ABD tarihindeki en büyük terör saldırısından bu yana dokuz yıl geçti. Ancak Washington'ın terörle mücadele için kurduğu sistem bu amaca değil, ülkenin kendi özgürlüklerini kısıtlamasına yarıyor.
11 Eylül saldırılarından bu yana dokuz yıl geçmişken, El Kaidenin artık ölümcül bir tehdit olduğunu kim söyleyebilir? 2001 yılındaki dehşet verici saldırı sonrasında, Usame Bin Ladinin terör ağı ABD ve Avrupadaki önemli hedeflere tek bir büyük saldırı bile düzenleyemedi. Bugün, El Kaidenin umudu internet aracılığıyla radikalleştirilen genç, sorunlu insanlar bulmak ve onlara nasıl iç çamaşırlarına bomba yerleştirileceğini öğretmek.
El Kaidenin barbarca olan eğilimlerini görmezlikten gelmiyorum ancak yeteneğini sorguluyorum.

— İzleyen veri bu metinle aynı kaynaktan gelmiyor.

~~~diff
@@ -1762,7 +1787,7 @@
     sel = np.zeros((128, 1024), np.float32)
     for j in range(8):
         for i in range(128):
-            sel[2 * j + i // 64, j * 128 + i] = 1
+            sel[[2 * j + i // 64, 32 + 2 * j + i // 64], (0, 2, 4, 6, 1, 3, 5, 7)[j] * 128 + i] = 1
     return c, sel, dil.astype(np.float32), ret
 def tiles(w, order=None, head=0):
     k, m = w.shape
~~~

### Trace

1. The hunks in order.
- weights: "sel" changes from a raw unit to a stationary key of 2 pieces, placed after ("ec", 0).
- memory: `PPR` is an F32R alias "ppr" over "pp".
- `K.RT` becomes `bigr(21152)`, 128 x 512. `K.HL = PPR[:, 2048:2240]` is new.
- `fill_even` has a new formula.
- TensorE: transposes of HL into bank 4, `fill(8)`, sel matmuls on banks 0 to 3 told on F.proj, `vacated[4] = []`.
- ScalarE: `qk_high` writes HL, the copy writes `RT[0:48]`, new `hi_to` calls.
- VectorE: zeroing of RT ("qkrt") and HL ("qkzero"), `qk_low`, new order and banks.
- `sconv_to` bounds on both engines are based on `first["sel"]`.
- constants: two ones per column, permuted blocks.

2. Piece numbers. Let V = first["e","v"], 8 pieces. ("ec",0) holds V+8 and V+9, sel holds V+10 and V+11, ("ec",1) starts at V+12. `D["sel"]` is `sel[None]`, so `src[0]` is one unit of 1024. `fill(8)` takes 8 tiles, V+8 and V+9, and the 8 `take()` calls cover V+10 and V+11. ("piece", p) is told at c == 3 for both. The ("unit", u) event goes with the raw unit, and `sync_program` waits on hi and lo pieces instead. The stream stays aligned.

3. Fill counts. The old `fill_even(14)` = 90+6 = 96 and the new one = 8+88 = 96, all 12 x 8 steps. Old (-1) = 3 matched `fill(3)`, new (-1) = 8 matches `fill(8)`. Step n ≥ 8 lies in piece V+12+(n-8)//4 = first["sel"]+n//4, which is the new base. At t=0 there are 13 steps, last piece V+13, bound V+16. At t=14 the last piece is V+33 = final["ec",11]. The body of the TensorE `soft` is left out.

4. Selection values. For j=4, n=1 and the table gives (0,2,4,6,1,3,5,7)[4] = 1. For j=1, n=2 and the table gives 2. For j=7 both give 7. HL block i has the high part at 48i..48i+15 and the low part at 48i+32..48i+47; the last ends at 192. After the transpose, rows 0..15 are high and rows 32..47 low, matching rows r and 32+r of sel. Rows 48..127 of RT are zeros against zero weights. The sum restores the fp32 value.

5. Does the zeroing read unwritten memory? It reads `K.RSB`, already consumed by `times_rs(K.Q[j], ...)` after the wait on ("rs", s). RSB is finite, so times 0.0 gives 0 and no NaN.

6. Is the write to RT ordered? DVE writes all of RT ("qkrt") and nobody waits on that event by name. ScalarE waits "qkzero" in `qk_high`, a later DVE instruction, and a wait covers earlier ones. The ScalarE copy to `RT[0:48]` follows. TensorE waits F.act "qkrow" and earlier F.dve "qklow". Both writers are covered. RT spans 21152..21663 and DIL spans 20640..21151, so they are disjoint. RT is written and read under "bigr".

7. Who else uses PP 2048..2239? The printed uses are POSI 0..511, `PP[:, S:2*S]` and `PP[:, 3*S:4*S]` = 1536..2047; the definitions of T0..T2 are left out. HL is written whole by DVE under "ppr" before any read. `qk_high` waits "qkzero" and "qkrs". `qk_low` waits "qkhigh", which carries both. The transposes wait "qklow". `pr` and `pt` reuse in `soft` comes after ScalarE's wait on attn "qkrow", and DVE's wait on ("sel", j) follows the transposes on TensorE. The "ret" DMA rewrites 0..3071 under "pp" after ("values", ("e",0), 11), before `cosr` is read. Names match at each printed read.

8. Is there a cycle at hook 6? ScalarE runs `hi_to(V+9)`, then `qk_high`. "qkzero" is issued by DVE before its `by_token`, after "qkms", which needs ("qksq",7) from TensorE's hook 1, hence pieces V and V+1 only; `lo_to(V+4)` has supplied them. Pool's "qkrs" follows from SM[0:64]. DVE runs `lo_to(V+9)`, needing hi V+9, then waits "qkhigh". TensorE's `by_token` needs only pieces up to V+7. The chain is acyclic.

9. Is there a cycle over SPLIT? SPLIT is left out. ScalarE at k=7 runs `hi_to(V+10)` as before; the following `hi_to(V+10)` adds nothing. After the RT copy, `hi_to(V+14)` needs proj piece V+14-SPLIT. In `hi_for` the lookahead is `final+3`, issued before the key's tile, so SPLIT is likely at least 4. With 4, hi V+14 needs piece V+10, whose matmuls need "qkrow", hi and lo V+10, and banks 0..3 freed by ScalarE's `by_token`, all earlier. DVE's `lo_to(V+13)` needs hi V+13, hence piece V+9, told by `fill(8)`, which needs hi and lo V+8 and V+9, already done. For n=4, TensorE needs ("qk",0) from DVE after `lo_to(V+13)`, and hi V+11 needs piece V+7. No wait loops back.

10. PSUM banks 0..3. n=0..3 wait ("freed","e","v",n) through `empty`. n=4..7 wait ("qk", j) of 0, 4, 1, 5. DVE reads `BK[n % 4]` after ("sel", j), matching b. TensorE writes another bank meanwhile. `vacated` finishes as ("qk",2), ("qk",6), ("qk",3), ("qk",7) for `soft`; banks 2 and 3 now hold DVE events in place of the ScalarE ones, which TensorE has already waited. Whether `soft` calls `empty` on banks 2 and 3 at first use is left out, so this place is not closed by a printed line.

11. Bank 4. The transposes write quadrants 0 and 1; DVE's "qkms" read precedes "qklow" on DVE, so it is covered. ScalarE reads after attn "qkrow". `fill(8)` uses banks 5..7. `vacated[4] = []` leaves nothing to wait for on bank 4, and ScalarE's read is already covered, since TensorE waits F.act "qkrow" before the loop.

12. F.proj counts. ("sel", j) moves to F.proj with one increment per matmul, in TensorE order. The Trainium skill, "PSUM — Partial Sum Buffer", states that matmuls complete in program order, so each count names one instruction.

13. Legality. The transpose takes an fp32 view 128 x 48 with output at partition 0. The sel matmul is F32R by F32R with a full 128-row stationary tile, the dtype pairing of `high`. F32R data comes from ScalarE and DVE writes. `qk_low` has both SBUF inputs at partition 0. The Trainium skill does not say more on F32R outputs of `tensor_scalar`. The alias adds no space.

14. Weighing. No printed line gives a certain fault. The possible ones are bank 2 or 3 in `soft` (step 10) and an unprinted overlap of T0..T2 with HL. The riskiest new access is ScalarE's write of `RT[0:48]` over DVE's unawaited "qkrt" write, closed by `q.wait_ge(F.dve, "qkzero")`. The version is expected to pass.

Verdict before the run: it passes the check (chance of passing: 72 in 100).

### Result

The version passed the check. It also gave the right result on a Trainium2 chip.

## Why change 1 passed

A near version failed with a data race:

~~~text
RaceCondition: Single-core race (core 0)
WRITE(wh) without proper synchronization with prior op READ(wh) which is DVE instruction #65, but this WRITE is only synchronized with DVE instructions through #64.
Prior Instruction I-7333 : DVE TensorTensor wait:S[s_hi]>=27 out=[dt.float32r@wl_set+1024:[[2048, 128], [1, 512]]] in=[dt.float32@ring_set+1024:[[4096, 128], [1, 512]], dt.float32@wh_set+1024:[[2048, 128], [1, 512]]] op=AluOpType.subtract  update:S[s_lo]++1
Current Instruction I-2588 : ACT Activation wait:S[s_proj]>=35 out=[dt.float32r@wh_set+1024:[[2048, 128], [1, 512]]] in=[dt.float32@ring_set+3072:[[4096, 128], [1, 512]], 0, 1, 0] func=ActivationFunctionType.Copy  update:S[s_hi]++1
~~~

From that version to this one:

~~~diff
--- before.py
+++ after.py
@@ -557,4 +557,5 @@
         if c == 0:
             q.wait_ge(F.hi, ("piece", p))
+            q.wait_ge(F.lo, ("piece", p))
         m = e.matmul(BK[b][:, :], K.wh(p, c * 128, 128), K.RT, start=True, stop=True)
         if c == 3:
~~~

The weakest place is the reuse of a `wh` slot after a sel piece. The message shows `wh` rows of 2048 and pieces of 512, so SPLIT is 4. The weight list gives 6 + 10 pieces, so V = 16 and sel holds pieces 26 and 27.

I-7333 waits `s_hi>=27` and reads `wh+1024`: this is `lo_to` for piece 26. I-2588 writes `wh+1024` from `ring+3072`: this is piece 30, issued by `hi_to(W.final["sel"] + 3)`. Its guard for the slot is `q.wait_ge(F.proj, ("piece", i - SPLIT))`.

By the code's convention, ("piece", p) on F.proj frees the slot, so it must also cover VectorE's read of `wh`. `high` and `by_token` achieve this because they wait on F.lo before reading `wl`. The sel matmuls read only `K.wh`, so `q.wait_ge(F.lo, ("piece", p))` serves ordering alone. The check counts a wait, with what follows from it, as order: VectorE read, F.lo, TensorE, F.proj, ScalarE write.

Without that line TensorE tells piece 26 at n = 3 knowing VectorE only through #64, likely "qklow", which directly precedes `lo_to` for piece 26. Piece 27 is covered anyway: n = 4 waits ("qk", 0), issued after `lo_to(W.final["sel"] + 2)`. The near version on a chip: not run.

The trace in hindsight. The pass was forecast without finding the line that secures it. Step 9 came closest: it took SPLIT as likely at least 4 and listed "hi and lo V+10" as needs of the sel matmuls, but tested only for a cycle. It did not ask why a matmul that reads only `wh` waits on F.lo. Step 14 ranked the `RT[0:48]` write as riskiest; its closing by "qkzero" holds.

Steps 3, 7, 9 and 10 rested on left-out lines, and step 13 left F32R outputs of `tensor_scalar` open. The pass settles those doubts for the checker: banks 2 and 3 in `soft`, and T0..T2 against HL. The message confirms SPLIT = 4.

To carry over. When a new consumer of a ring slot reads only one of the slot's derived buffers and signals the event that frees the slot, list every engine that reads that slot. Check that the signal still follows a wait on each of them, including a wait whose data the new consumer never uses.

Kısa dönemde yaşanan çatışmalarda, ABDnin düşmanlarının kötü amaçlarıyla ilgili görüşlerinde haklı olduğu ancak güçlerinin fazlaca abartıldığı ortaya çıktı. 1980li yıllarda, ekonomik ve politik çöküşün eşiğinde olan Sovyet Rusyanın güç ve nüfuzunu artırdığını düşündük. 1990larda ise, Saddam Hüseyinin nükleer cephaneliği olduğuna emindik.

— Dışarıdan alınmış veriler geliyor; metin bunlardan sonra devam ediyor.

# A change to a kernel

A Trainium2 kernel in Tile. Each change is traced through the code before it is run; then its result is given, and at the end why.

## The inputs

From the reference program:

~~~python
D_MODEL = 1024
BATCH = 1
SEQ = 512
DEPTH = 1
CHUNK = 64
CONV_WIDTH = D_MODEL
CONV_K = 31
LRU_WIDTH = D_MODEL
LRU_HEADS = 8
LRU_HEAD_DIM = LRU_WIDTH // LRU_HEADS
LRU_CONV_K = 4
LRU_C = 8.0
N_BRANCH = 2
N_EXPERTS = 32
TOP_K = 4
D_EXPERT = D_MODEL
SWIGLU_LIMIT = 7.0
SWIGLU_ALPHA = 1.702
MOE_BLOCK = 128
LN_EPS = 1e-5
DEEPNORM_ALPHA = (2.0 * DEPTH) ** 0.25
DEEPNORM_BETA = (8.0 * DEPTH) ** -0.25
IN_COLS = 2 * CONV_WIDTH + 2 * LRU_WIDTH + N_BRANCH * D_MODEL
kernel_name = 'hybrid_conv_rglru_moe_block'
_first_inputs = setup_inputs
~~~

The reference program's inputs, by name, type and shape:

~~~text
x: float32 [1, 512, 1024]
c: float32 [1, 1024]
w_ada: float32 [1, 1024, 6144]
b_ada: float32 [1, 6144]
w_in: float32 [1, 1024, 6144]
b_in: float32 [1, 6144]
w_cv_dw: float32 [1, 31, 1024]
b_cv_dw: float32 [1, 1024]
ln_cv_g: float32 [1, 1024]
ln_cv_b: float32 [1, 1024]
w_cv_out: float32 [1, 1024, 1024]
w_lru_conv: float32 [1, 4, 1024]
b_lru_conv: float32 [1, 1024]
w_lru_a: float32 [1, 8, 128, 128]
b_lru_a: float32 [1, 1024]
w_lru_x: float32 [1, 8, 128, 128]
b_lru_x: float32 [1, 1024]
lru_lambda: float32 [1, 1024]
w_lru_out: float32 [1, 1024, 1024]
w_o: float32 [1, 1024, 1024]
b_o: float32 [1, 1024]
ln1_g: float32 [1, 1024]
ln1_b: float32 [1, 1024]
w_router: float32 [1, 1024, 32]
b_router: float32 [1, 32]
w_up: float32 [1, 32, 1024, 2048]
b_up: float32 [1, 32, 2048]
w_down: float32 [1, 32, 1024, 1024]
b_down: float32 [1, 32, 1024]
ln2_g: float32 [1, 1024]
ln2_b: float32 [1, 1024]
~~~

Bu sefer yapılan hata daha da zarar verici. 11 Eylül ABDnin ruh sağlığı ve ülkenin sistemi üzerinde bir şok etkisi yaptı. Sonuç olarak, biz fazla tepki gösterdik. Washington Postda yayımlanan Çok Gizli Amerika raporunu hazırlayan araştırmacılar 11 Eylülün ABDyi gerçekten nasıl değiştirdiğini göstermek için iki yıl harcadı.
NE HALE GELDİK?
İşte geçmişten bazı örnekler: 11 Eylül 2001den bu yana ABD hükümeti, teröre karşı verdiği savaşla mücadelede 263 örgüt oluşturdu. İstihbarat kaynaklarına aktarılan kaynak yüzde 250 artarak, 75 milyar dolara çıktı. (Bu kamuoyuna açıklanan değer ve gerçek tutarın çok altında). Bu rakam, dünyanın geri kalanının aynı alanda harcadığı miktarın üzerinde. İstihbarat kurumlarının kullanması için üç Pentagon büyüklüğünde 33 yeni tesis inşa edildi. 3.4 milyar dolara mal olan bu tesislerde 320 bin insan çalıştırılmaya başlandı.

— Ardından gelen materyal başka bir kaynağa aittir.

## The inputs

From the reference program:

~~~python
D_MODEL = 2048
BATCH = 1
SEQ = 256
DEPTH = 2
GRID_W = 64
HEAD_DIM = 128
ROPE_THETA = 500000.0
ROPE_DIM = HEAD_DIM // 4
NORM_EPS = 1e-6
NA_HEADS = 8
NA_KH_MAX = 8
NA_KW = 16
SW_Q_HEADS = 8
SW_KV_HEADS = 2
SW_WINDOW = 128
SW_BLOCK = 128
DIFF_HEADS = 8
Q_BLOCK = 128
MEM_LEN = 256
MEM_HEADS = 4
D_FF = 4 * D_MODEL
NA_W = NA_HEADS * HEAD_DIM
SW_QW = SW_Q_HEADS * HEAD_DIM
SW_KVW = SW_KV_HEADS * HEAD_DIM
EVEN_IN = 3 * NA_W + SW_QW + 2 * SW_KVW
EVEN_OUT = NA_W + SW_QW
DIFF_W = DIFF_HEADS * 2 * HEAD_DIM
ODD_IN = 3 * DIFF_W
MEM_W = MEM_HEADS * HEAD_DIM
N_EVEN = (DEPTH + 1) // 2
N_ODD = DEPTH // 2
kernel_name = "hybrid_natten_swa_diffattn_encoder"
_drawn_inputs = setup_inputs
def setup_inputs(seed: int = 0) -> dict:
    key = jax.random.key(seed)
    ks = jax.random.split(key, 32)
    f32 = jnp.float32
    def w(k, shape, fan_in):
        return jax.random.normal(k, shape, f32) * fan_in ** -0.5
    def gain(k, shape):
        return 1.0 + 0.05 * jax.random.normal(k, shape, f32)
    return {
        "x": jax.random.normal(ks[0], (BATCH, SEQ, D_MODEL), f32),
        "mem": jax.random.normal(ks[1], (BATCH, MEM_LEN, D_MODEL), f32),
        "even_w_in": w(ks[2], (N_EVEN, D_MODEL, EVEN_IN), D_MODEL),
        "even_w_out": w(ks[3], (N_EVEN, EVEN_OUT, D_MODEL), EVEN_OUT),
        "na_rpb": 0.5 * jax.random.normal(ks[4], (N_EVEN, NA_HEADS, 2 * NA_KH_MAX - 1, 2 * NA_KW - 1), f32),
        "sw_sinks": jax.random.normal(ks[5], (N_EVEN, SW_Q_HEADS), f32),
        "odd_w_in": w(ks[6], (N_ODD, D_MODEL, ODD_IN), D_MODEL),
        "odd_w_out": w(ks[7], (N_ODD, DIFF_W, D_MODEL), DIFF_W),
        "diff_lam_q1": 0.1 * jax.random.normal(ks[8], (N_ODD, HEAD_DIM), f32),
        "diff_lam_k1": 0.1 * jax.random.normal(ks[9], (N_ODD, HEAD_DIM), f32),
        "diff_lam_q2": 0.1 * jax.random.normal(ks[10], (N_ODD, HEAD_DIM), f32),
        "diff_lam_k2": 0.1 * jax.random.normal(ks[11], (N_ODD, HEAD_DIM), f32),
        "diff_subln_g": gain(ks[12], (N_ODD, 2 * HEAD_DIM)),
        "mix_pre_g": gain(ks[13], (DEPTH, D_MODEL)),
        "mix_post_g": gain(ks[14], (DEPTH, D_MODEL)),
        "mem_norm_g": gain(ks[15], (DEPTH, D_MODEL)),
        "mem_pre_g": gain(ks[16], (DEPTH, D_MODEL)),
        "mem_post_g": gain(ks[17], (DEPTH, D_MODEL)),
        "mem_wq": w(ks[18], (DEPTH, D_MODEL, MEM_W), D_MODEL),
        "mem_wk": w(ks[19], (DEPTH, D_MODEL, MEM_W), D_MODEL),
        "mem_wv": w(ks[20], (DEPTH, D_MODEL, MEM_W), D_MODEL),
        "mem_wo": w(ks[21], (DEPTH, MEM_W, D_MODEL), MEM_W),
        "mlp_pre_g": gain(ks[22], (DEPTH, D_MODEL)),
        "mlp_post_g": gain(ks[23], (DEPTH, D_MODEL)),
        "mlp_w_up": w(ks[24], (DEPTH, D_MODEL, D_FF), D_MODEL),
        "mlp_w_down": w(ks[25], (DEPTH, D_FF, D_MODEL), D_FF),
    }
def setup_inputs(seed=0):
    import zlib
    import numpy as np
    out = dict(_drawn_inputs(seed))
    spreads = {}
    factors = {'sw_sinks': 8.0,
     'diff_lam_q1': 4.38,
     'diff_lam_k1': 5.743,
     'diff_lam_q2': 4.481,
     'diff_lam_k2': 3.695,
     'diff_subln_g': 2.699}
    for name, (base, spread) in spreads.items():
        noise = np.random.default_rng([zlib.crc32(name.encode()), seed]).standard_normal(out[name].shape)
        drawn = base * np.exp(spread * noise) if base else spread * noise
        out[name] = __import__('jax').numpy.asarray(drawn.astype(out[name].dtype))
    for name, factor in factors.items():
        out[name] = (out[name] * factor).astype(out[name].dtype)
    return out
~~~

Kurulan yeni sistem günde 136, yılda 50 bin rapor hazırlıyor! Bu da tabii ki bu raporların çok azının okunduğu anlamına geliyor. Okuyan üst düzey yetkililere göre, bu raporlar birkaç saat içinde Google kullanarak hazırlanabilecek türden. Kısaca, 15 eyalette faaliyet gösteren 51 ayrı kurum, terörist örgütlere giren ve oradan çıkan parayı takip ederken, çok az bilgi paylaşımında bulunuyor.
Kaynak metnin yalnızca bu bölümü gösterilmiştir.